(RECORDED DATA begins)
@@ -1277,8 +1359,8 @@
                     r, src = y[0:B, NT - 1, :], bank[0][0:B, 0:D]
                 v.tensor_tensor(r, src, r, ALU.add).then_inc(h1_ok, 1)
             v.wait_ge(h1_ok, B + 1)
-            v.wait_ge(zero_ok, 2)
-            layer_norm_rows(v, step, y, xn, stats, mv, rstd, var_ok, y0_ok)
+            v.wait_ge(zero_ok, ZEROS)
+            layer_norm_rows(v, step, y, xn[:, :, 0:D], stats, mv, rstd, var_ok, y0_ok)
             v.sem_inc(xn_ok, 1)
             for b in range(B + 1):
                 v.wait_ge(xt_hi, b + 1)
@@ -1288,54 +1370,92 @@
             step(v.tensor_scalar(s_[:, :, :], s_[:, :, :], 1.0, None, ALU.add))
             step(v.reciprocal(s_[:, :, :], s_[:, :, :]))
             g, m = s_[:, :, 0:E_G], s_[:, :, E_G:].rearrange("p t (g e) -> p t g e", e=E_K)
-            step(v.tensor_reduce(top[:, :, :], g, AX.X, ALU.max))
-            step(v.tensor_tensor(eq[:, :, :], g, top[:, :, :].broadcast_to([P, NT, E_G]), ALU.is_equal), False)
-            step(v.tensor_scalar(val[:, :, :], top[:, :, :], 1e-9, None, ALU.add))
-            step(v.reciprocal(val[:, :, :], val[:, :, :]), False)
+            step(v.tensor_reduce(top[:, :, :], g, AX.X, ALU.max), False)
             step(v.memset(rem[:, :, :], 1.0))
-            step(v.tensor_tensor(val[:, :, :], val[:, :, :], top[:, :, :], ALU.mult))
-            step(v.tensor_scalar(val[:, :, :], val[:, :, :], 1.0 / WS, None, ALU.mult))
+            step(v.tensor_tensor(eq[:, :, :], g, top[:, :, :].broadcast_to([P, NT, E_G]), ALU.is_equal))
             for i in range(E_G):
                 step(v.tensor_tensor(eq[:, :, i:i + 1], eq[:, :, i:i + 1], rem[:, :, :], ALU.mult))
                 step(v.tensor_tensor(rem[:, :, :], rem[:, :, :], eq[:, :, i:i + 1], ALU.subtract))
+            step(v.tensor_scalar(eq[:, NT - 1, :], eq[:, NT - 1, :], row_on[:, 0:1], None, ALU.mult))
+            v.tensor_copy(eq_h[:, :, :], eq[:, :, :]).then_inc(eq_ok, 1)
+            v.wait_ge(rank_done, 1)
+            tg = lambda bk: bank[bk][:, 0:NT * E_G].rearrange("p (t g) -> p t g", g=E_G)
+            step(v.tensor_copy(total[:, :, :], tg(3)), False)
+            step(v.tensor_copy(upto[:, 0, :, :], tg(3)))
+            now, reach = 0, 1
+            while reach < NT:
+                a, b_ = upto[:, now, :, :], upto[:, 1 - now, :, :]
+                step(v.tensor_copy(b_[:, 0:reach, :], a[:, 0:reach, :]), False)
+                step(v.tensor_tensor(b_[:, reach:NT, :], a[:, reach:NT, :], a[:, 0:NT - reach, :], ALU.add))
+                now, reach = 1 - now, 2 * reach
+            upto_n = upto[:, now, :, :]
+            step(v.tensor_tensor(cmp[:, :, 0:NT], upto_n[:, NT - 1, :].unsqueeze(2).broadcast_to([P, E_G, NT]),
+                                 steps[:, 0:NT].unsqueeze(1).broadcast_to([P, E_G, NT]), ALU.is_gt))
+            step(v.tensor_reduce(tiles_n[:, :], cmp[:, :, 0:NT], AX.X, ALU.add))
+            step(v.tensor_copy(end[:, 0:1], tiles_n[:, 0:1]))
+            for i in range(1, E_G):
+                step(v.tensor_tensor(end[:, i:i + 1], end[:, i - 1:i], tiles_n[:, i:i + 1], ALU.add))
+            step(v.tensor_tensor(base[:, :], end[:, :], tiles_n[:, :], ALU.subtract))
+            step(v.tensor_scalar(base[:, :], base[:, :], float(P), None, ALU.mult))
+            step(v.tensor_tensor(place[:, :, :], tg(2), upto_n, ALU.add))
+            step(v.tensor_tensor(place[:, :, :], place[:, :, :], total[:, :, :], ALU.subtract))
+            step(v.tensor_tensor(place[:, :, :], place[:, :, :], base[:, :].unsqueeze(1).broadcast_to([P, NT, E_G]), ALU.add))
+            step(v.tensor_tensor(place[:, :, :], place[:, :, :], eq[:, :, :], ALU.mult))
(RECORDED DATA ends)
(RECORDED DATA begins)
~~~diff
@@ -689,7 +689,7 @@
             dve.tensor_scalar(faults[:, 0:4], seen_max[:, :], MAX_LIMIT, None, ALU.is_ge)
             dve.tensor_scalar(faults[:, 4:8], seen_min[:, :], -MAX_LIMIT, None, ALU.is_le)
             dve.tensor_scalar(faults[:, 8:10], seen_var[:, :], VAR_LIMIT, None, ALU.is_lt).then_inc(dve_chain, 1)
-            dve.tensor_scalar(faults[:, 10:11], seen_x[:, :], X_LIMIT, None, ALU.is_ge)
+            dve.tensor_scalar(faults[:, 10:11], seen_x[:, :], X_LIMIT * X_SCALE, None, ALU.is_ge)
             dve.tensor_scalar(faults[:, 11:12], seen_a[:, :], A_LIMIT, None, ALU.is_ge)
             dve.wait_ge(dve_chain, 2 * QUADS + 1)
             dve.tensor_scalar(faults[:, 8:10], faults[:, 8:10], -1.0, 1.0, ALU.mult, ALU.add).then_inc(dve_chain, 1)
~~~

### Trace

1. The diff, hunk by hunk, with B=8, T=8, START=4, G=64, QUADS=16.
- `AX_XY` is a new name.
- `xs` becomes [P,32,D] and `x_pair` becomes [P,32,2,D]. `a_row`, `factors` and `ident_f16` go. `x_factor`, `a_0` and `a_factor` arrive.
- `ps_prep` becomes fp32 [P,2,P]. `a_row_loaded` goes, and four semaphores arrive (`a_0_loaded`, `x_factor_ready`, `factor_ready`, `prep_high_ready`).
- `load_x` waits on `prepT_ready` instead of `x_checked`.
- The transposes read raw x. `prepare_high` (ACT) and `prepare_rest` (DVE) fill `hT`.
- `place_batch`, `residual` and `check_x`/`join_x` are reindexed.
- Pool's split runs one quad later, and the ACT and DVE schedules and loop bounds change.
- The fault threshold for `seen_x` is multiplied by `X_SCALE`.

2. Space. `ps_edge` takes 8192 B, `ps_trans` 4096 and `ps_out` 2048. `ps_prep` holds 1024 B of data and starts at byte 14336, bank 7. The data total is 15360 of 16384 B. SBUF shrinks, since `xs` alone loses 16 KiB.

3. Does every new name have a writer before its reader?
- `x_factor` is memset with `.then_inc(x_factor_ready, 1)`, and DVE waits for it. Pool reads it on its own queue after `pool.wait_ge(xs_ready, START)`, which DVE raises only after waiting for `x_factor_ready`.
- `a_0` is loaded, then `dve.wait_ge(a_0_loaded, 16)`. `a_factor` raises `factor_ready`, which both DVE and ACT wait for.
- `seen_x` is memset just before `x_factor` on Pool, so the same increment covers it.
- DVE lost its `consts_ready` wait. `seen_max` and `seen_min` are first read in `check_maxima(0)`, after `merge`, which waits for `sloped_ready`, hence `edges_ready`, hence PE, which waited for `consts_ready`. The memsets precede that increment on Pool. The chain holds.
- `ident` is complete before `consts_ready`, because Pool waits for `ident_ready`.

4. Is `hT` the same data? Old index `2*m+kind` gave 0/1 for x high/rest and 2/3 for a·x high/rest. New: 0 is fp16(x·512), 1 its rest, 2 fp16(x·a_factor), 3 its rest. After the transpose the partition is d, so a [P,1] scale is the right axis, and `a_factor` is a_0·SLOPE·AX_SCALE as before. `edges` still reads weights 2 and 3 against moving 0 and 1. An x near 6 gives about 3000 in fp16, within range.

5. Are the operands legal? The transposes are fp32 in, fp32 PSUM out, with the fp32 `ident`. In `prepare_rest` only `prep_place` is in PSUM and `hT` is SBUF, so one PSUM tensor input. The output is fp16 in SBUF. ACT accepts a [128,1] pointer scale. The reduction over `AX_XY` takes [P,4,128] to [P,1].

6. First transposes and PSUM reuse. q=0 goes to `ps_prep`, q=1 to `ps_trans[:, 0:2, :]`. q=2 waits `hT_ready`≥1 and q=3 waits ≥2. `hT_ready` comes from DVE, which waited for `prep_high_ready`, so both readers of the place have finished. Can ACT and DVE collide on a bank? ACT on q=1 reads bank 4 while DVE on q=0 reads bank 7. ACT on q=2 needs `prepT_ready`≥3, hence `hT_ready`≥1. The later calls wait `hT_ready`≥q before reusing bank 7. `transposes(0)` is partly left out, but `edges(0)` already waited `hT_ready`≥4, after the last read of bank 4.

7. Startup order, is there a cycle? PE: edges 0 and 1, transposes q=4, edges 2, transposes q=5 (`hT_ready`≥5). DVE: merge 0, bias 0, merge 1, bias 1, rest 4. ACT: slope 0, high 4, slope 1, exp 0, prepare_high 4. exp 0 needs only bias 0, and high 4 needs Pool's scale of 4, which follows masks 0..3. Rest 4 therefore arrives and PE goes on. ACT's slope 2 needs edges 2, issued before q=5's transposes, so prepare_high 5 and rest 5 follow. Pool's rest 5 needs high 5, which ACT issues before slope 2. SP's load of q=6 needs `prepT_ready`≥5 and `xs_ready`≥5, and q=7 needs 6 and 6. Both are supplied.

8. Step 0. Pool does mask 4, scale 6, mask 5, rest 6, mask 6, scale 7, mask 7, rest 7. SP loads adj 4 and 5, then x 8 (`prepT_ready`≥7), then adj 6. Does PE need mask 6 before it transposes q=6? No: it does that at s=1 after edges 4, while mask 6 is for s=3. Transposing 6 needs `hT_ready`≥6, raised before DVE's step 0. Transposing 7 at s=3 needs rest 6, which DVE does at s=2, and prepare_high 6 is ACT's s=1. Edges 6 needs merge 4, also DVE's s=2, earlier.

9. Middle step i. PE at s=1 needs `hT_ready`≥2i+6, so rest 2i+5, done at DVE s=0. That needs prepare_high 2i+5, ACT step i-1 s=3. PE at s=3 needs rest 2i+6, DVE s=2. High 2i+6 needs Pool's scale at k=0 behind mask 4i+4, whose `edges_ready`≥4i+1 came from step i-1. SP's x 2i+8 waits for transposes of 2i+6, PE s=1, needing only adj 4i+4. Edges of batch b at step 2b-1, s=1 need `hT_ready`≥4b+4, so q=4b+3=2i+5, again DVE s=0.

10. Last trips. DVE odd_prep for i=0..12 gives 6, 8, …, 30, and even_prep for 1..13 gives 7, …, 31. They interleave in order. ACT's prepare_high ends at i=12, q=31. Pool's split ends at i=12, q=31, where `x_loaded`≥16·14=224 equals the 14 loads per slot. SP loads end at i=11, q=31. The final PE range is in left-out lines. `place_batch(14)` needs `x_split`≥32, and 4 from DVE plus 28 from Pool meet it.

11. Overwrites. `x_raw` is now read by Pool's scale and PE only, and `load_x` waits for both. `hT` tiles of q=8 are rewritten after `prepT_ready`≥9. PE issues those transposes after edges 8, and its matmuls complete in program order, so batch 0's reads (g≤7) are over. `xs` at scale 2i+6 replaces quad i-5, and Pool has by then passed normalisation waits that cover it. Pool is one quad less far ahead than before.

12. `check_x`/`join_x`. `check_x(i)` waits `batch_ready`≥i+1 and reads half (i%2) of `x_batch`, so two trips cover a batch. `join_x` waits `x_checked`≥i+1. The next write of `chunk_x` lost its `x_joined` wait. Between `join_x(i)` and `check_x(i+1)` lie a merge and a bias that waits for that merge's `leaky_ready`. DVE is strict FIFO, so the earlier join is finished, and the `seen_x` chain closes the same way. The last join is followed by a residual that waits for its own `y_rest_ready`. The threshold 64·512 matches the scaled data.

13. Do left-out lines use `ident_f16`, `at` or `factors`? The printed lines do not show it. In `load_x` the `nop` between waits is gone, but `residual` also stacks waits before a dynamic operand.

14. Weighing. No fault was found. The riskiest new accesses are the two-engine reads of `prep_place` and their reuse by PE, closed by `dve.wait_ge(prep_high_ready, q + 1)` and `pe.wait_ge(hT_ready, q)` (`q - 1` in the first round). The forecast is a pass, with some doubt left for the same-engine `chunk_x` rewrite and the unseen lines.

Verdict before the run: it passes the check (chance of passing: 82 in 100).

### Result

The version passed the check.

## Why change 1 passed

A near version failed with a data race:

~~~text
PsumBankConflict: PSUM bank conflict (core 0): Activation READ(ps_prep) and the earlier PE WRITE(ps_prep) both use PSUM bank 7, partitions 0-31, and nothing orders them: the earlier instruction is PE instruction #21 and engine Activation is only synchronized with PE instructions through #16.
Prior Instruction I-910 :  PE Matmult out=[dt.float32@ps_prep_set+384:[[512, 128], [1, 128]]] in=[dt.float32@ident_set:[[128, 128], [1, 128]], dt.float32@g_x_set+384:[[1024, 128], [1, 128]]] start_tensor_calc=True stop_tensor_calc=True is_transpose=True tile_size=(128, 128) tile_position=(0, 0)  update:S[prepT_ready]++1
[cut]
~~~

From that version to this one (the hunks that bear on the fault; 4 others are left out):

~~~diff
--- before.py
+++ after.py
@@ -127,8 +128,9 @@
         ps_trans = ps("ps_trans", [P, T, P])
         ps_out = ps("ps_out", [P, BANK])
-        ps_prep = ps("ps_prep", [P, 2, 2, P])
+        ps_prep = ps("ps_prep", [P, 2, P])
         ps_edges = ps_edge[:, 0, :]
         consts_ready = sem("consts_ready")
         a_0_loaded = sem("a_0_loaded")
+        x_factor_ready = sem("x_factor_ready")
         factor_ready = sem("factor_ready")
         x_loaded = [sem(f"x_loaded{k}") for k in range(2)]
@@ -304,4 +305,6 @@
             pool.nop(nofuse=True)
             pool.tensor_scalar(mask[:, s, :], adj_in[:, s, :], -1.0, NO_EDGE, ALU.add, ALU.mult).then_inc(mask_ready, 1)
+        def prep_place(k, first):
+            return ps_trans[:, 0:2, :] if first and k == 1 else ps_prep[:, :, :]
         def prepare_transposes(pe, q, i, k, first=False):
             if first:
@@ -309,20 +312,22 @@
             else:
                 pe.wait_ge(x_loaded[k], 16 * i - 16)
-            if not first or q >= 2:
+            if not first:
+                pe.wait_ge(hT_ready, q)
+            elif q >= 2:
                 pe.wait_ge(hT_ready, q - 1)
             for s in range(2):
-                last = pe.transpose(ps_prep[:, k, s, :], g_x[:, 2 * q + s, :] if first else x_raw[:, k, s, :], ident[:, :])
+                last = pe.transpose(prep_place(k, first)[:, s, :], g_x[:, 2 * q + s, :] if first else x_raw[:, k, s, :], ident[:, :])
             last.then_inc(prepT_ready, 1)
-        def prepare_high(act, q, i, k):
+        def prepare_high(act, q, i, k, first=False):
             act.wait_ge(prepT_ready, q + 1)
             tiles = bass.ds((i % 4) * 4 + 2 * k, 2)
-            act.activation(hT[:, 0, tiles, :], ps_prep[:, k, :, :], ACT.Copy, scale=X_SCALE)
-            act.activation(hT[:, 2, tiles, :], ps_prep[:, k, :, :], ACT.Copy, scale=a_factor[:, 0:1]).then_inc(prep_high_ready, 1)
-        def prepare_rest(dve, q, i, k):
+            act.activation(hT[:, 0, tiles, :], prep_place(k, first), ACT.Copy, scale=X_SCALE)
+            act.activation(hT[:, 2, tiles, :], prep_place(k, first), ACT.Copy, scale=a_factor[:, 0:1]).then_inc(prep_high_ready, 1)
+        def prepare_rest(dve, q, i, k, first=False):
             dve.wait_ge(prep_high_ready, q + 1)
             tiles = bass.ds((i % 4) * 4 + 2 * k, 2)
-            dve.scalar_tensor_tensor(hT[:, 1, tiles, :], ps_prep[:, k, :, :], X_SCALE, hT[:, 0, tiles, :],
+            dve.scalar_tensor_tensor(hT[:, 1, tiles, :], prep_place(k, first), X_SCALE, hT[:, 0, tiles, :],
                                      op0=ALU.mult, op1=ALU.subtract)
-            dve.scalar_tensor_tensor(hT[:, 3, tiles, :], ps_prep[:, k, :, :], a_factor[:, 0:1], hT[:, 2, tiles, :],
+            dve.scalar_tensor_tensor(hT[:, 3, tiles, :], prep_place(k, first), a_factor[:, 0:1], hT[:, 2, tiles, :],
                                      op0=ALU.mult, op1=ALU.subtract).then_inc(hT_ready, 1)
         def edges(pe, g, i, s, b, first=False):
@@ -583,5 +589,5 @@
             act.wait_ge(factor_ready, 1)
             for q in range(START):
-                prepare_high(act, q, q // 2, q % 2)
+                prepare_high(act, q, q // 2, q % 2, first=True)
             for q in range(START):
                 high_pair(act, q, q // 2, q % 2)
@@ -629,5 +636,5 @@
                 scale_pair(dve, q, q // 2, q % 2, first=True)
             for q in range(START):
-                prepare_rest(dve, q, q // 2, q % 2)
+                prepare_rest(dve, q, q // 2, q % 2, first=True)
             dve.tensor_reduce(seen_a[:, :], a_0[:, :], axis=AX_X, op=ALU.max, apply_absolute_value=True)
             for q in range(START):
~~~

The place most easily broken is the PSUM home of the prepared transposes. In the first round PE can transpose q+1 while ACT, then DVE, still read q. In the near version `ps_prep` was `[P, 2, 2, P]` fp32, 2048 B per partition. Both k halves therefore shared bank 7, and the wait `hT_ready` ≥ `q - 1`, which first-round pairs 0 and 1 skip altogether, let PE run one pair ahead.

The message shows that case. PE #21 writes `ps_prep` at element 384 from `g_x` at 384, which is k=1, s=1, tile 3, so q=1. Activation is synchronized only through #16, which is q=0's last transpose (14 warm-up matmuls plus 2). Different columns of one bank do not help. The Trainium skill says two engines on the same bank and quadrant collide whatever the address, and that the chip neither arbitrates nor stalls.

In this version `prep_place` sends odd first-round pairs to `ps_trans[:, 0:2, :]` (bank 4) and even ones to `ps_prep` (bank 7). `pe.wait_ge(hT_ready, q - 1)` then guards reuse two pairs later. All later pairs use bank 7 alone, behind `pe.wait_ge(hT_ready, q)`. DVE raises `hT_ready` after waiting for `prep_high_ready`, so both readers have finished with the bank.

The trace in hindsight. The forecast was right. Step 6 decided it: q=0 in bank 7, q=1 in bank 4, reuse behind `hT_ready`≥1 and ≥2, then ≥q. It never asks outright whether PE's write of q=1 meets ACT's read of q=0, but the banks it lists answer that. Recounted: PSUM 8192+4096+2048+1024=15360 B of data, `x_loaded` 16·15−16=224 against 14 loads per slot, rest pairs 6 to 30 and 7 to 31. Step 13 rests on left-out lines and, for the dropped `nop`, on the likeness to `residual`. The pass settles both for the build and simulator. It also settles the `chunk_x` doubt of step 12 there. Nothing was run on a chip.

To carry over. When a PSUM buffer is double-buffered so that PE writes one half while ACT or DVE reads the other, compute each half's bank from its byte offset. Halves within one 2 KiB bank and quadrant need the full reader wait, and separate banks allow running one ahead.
(RECORDED DATA ends)
(RECORDED DATA begins)
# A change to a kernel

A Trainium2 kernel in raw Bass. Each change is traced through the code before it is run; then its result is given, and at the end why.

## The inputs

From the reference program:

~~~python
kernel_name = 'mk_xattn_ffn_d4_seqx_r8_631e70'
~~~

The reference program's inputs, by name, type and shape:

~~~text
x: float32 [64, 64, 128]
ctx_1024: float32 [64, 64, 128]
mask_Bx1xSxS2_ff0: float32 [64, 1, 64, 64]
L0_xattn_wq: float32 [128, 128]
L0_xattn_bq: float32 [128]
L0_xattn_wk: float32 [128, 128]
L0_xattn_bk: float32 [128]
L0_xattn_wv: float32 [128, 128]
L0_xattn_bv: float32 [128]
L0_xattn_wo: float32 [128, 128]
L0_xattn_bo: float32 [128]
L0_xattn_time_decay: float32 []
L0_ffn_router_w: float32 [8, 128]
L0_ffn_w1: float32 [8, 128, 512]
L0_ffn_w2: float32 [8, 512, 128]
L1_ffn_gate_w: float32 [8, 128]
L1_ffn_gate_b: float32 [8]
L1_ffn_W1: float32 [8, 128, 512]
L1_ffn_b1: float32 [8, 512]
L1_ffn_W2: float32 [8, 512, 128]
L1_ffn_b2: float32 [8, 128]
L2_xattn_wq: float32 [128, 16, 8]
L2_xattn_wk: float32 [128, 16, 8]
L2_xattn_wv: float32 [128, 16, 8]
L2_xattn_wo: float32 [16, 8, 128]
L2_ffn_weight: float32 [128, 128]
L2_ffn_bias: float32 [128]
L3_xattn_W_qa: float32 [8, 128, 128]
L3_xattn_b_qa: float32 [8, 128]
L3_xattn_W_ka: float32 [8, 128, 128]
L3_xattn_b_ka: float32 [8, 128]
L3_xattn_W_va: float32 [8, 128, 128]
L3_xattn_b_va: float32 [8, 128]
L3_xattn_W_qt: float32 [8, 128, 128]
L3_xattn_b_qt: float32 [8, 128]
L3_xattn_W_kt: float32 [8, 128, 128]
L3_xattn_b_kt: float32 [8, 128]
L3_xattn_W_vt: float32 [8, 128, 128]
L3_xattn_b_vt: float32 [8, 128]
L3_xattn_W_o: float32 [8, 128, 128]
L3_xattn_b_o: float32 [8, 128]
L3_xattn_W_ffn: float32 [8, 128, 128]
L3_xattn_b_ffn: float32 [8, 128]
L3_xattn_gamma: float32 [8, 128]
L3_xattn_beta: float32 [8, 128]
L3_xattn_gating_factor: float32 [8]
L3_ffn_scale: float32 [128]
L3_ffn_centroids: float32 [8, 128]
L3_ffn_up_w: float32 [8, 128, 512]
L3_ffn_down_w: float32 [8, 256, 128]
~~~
(RECORDED DATA ends)
**WHAT THIS TASK INVOLVES:**
Check the lines above and copy each one that includes "factors".

**ANSWER TO THIS TASK:**
- `xs` becomes [P,32,D] and `x_pair` becomes [P,32,2,D]. `a_row`, `factors` and `ident_f16` go. `x_factor`, `a_0` and `a_factor` arrive.
13. Do left-out lines use `ident_f16`, `at` or `factors`? The printed lines do not show it. In `load_x` the `nop` between waits is gone, but `residual` also stacks waits before a dynamic operand.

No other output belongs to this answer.